Paul patted his stomach where the money belt used to be, wishing Valentine wouldn’t keep on about the letter. He supposed he’d better get it back from Sofya in case Valentine took it into his head to look at the damned thing. Later, he decided, when it got dark and Valentine was asleep. He could slip back to where Sofya was and retrieve it. But it wouldn’t be dark for a long time yet even though they had been travelling for the best part of ten hours. The train barely made twenty miles an hour and there was still over four hundred to go before they reached Kazan. Not that he supposed they’d get as far as the city itself on the train. The front would be between them and the town and they would have to get off as close as they dared and make their own way across the lines.

He lit a cigarette after finishing what was left of his kasha , leaning towards Valentine so as not to be overheard.

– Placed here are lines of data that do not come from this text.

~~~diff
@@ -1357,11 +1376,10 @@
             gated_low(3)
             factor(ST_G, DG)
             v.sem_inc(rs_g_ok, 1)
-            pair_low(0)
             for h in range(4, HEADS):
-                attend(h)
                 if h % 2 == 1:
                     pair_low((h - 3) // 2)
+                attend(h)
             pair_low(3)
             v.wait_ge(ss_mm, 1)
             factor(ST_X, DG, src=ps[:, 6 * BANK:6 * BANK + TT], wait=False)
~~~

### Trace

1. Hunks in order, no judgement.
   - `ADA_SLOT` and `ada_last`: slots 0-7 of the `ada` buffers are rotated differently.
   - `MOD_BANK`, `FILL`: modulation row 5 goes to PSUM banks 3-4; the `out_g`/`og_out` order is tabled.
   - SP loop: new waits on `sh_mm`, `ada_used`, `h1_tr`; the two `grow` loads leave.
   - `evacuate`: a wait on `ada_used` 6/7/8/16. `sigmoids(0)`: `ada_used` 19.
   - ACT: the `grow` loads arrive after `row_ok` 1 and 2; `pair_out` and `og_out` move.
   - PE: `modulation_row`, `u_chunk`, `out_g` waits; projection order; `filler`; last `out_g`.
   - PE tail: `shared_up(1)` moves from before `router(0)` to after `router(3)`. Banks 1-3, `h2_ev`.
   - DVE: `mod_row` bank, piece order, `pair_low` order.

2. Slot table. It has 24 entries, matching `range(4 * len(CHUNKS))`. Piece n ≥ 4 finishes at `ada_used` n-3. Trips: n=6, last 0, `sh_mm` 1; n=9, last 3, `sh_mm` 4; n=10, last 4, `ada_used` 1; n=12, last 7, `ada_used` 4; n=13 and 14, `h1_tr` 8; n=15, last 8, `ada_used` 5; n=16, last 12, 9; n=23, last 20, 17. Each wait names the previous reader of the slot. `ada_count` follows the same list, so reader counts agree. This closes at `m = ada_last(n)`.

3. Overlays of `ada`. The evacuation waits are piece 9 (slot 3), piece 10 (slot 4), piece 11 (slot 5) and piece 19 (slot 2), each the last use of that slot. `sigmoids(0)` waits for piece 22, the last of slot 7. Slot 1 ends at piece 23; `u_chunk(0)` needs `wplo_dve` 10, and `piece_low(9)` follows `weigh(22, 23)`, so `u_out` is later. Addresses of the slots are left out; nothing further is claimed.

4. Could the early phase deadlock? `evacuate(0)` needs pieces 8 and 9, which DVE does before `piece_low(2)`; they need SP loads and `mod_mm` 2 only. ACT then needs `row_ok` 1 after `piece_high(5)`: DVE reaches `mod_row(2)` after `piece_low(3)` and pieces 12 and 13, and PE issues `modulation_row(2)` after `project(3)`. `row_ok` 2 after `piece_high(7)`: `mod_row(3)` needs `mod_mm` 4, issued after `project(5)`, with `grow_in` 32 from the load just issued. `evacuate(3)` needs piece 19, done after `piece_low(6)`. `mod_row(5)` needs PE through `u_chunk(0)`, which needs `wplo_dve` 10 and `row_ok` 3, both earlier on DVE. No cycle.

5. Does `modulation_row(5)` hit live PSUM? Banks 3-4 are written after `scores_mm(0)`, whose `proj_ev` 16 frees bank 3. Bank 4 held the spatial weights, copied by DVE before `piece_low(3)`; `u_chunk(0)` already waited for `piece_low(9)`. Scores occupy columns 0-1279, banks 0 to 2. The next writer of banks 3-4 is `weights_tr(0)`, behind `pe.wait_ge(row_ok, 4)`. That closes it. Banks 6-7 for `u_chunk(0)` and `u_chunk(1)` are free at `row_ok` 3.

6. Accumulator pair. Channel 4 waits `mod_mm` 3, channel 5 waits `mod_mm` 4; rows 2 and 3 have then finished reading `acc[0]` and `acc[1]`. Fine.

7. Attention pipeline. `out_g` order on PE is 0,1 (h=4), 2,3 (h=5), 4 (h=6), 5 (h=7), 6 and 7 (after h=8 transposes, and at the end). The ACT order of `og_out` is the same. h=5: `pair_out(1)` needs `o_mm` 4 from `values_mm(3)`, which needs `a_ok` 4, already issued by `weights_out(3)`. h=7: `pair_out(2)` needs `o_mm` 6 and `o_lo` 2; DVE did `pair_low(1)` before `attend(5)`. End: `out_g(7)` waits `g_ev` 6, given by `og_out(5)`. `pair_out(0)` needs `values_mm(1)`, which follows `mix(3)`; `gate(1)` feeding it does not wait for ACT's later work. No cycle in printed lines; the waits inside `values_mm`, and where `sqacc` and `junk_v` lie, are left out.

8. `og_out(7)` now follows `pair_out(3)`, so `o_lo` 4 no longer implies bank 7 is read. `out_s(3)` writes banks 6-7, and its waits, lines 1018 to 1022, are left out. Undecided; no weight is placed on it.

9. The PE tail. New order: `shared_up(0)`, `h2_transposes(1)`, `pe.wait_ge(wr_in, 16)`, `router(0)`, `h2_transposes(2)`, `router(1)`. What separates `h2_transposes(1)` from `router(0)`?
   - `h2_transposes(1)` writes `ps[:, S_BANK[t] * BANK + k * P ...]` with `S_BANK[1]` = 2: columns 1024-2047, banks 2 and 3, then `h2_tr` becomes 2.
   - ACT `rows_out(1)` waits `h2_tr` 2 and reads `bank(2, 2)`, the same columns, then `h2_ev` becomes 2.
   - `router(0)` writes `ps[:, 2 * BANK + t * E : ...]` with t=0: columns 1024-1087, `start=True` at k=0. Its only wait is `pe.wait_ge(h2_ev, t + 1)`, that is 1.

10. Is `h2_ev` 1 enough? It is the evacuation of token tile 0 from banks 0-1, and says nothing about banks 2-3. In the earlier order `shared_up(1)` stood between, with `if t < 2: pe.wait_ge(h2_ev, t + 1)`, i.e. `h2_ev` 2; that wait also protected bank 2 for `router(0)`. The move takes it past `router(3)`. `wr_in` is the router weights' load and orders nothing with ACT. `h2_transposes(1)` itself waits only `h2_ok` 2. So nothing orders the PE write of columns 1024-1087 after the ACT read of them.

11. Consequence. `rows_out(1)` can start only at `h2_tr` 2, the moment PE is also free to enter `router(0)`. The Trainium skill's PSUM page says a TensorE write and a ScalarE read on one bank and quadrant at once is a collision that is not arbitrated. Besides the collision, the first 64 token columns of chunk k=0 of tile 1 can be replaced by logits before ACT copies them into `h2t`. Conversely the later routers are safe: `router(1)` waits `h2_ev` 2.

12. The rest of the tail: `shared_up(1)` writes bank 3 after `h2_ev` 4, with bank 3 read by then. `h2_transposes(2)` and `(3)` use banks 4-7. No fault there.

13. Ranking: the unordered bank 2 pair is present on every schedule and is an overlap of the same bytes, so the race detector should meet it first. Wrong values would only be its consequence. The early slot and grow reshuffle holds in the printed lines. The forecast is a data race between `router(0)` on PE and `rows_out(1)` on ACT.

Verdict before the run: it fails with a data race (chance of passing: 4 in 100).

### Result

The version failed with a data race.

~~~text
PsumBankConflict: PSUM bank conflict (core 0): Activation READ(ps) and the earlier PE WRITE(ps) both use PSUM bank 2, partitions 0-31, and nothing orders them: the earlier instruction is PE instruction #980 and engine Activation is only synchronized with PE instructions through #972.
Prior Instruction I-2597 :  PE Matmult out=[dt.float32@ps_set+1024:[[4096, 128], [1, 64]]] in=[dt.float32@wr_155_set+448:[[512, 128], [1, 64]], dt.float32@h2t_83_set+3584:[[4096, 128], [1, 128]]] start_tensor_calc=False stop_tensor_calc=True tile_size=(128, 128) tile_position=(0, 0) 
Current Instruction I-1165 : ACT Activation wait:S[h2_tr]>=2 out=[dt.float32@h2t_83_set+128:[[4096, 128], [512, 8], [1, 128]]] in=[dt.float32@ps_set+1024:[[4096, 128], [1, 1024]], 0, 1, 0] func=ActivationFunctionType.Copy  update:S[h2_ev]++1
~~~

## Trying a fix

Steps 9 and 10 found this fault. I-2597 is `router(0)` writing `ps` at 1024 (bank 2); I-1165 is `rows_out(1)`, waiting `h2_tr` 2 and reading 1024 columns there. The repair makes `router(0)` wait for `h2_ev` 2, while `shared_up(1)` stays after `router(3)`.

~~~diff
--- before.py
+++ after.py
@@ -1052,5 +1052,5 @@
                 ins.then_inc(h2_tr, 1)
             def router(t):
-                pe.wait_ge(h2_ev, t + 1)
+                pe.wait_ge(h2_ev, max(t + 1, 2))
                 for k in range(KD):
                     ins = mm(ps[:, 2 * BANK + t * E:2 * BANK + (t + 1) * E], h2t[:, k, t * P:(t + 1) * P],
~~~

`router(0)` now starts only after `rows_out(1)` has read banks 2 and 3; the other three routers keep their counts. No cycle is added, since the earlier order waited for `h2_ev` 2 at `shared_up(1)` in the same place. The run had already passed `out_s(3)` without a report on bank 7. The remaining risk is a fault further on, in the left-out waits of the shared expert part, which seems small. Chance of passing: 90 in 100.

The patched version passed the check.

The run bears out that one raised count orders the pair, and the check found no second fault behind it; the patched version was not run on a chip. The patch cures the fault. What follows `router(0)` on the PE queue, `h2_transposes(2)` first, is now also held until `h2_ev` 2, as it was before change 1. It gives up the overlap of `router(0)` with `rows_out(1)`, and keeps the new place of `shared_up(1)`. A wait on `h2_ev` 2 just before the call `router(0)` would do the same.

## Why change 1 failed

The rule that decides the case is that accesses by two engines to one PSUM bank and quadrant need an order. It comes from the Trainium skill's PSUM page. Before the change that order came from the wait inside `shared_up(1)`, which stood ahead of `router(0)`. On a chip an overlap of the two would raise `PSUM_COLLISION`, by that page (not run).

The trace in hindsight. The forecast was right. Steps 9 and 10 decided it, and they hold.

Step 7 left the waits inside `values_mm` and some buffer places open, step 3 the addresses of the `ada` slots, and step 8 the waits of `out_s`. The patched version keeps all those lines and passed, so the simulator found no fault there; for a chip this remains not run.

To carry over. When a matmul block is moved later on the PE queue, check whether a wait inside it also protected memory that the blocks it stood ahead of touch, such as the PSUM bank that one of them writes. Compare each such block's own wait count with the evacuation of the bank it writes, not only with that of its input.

‘Those steamer timetables gave me an idea,’ he said. ‘In Petersburg we took a barge to get to your house in the Nevskaya. Sofya said it was safer than using the streets. Perhaps we could get into Kazan the same way.’

‘Go on.’

‘Well, if steamers used to ply up-river to Nizhni-Novgorod, I suppose they must have gone down-river as well, to Kazan?’

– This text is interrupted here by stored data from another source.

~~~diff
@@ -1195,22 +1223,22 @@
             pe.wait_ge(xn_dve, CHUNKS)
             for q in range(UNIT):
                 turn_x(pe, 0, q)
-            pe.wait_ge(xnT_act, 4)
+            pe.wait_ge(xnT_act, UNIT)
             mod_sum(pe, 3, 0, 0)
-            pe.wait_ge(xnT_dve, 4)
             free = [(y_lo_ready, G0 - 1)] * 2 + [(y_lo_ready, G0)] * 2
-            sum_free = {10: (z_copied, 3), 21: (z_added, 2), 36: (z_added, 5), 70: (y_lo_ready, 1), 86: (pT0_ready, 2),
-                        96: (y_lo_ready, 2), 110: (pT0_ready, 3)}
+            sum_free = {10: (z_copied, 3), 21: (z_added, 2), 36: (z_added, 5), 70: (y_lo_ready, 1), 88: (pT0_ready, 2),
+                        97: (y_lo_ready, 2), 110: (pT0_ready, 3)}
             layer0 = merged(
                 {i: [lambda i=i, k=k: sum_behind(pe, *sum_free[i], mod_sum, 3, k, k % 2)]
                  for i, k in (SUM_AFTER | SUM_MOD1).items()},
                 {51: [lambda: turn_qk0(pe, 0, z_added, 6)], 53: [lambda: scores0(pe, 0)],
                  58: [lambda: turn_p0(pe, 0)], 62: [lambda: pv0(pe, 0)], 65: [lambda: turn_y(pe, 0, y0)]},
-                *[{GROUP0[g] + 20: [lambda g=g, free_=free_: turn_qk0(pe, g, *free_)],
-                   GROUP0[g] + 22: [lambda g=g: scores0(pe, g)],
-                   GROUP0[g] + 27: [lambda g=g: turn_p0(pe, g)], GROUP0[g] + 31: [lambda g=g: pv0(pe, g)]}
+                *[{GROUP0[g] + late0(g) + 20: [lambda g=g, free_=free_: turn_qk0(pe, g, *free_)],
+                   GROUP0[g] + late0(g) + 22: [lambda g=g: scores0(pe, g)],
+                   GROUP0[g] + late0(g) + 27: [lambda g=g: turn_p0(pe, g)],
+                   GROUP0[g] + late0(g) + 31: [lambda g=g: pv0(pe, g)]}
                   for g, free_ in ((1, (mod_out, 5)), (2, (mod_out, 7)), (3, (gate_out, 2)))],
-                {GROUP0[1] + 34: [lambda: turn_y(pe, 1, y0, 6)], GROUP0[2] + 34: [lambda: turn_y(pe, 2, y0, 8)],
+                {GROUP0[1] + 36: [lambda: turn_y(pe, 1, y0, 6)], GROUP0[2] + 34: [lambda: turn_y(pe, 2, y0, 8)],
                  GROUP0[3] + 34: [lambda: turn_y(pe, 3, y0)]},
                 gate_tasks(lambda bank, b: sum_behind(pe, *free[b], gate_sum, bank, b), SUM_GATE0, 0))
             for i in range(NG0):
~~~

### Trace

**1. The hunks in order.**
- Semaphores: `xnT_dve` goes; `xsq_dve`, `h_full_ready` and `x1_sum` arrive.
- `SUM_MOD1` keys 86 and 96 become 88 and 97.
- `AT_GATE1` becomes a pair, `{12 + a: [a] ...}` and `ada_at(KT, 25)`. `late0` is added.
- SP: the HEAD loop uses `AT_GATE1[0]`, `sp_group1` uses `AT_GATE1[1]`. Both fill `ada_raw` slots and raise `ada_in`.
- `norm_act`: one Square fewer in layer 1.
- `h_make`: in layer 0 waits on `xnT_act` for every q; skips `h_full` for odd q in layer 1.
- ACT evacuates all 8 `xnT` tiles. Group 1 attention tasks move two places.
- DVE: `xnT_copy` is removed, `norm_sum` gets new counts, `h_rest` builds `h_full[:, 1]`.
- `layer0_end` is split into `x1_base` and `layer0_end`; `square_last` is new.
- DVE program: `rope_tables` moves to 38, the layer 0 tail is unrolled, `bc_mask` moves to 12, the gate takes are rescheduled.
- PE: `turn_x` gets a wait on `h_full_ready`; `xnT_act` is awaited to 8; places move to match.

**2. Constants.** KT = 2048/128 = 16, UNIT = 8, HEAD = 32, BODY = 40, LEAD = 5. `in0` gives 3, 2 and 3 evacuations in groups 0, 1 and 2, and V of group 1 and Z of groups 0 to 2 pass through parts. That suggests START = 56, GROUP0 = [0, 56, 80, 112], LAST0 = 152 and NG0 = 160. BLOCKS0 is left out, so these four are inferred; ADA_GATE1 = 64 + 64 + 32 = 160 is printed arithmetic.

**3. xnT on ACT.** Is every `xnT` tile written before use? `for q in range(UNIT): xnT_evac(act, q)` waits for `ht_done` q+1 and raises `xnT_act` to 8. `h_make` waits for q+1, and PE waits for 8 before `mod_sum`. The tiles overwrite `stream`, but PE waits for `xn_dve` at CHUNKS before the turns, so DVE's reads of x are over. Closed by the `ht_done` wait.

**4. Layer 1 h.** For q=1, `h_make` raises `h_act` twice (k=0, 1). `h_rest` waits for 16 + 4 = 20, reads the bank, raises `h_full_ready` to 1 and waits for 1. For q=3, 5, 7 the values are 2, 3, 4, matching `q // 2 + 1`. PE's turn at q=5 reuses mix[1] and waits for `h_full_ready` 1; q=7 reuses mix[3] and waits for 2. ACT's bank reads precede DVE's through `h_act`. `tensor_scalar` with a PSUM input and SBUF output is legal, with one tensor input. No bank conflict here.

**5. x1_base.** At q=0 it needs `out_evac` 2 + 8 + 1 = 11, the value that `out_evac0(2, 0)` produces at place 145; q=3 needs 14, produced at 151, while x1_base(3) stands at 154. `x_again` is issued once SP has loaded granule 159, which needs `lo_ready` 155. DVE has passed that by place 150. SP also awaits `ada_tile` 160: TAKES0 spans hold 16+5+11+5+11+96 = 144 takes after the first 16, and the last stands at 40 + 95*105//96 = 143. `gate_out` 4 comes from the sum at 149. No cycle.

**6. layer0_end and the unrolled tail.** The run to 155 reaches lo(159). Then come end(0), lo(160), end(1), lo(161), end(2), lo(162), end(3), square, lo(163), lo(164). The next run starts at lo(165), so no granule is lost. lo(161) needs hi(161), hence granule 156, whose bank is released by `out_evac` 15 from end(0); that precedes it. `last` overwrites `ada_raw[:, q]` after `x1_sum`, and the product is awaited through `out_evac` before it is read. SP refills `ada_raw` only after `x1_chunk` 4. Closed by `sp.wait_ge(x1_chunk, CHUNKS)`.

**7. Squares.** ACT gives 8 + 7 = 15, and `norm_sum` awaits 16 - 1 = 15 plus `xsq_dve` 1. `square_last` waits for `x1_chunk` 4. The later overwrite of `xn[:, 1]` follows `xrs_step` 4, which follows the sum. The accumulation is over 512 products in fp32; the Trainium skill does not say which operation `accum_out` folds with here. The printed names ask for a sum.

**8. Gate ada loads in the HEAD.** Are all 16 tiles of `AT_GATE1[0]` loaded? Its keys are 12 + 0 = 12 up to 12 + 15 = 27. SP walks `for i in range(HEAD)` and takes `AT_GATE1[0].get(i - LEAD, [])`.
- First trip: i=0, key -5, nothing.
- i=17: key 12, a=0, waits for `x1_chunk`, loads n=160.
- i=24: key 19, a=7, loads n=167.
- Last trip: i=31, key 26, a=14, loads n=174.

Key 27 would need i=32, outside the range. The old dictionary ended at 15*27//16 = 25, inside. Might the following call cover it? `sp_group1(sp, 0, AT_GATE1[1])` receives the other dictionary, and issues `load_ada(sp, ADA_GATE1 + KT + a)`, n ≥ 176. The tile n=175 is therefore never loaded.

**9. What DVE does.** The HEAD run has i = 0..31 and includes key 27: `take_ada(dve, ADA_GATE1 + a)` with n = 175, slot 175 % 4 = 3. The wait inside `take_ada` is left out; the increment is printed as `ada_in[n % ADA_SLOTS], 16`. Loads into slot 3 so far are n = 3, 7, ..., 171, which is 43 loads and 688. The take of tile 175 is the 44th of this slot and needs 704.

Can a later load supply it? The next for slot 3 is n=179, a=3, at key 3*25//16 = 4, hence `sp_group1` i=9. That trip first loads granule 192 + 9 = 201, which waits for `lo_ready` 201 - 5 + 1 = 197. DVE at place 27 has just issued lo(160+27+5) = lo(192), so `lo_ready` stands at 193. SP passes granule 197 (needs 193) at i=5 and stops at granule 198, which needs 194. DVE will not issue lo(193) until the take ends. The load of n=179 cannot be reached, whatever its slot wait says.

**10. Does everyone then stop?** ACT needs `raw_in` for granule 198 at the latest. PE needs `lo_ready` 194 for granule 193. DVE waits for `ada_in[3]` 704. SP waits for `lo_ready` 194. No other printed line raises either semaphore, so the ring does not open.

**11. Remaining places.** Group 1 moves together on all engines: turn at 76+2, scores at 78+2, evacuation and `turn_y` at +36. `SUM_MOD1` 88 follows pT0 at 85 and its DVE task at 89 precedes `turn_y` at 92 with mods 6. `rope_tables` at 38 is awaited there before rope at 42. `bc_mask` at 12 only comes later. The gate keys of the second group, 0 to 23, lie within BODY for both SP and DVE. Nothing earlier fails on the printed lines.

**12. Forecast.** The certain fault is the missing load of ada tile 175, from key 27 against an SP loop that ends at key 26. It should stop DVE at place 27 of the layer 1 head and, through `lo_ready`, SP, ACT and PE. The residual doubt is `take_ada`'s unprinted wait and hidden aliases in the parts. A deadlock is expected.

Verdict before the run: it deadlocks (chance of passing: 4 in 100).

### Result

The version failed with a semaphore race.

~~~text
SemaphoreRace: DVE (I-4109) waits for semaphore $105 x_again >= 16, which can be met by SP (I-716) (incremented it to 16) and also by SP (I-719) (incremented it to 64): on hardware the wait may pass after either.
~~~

‘I was thinking much the same thing myself,’ Valentine said.

‘Oh. You were, were you?’

‘There’s a town called Sviyázhsk about thirty miles before Kazan. The line crosses the Volga just a few versts beyond it, over a new railway bridge they built just before the war.’ He paused and his lips twisted with an ironic smile. ‘They called it the Romanov Bridge although I daresay it’s probably been renamed the Trotsky bridge by now. Before the revolution steamers used to run up and down the river taking passengers who didn’t want to go by train. I was thinking we might be able to find one that will take us into Kazan.’

‘Unless the Bolsheviks have blockaded the river,’ Paul said, wondering just when Valentine had started thinking about a steamer.

‘I don’t see why they should,’ Valentine said, sucking noisily on his tea. ‘After all, they’re on the offensive and anyone coming down river will be behind the Bolshevik lines. It’s the Whites who are under attack.’

‘What about someone trying to reinforce Kazan?’

‘And cross miles of enemy territory to do it?’ Valentine asked.

‘People going over to the Whites, then,’ Paul suggested. ‘To get away from the Bolsheviks.’

‘It was your idea to find a steamer,’ Valentine said, but that is more likely. If we do find one I expect we’ll be fired on, but I suppose you’re used to that.’

Even if he was it was hardly something Paul had gone through by choice. Not that he could see there was much of one now. He’d only been putting forward objections because Valentine had claimed to have had the idea of a steamer first.

The train whistle blew and they climbed back aboard. Most of the passengers appeared to have got off at Murom and, although a few more had boarded, there were seats to spare as he passed back through the carriages to give Sofya the bread he had brought from the restaurant. He found her drinking tea made with water boiled in the samovar at the end of the carriage and sharing a meal with the peasant woman. Small parcels of wrapped cheese and cucumber, cooked potato and beets, lay spread across their laps. The chicken was still sitting on Sofya’s lap, clucking contentedly as it pecked at stray morsels of food.

Sofya looked inquiringly at his unappetising lump of rye bread. ‘Pasha,’ she said, taking it, ‘that was thoughtful.’

He went back to where Valentine was sitting, feeling even more hungry than he had been before.

They crossed the Oká and then the Tyosha River. The train rumbled on at its pedestrian pace, accompanied by a dirt road that paralleled the track. In the late afternoon they ran south-east through a wheat district. There wasn’t much traffic on the dirt road, just the occasional cart and a few peasants on foot walking between villages. The golden fields of wheat stretched away either side of the track, undulating in the breeze and bowed down under the heavy weight of their ears. Mesmerised, Paul stared at it for hours until dusk began to fall. It would be harvest in a week or two and the fields full of toiling peasants, scything down a crop that this year they would regard as their own, to sell as they pleased. What would Bolshevik ideology have to say about that?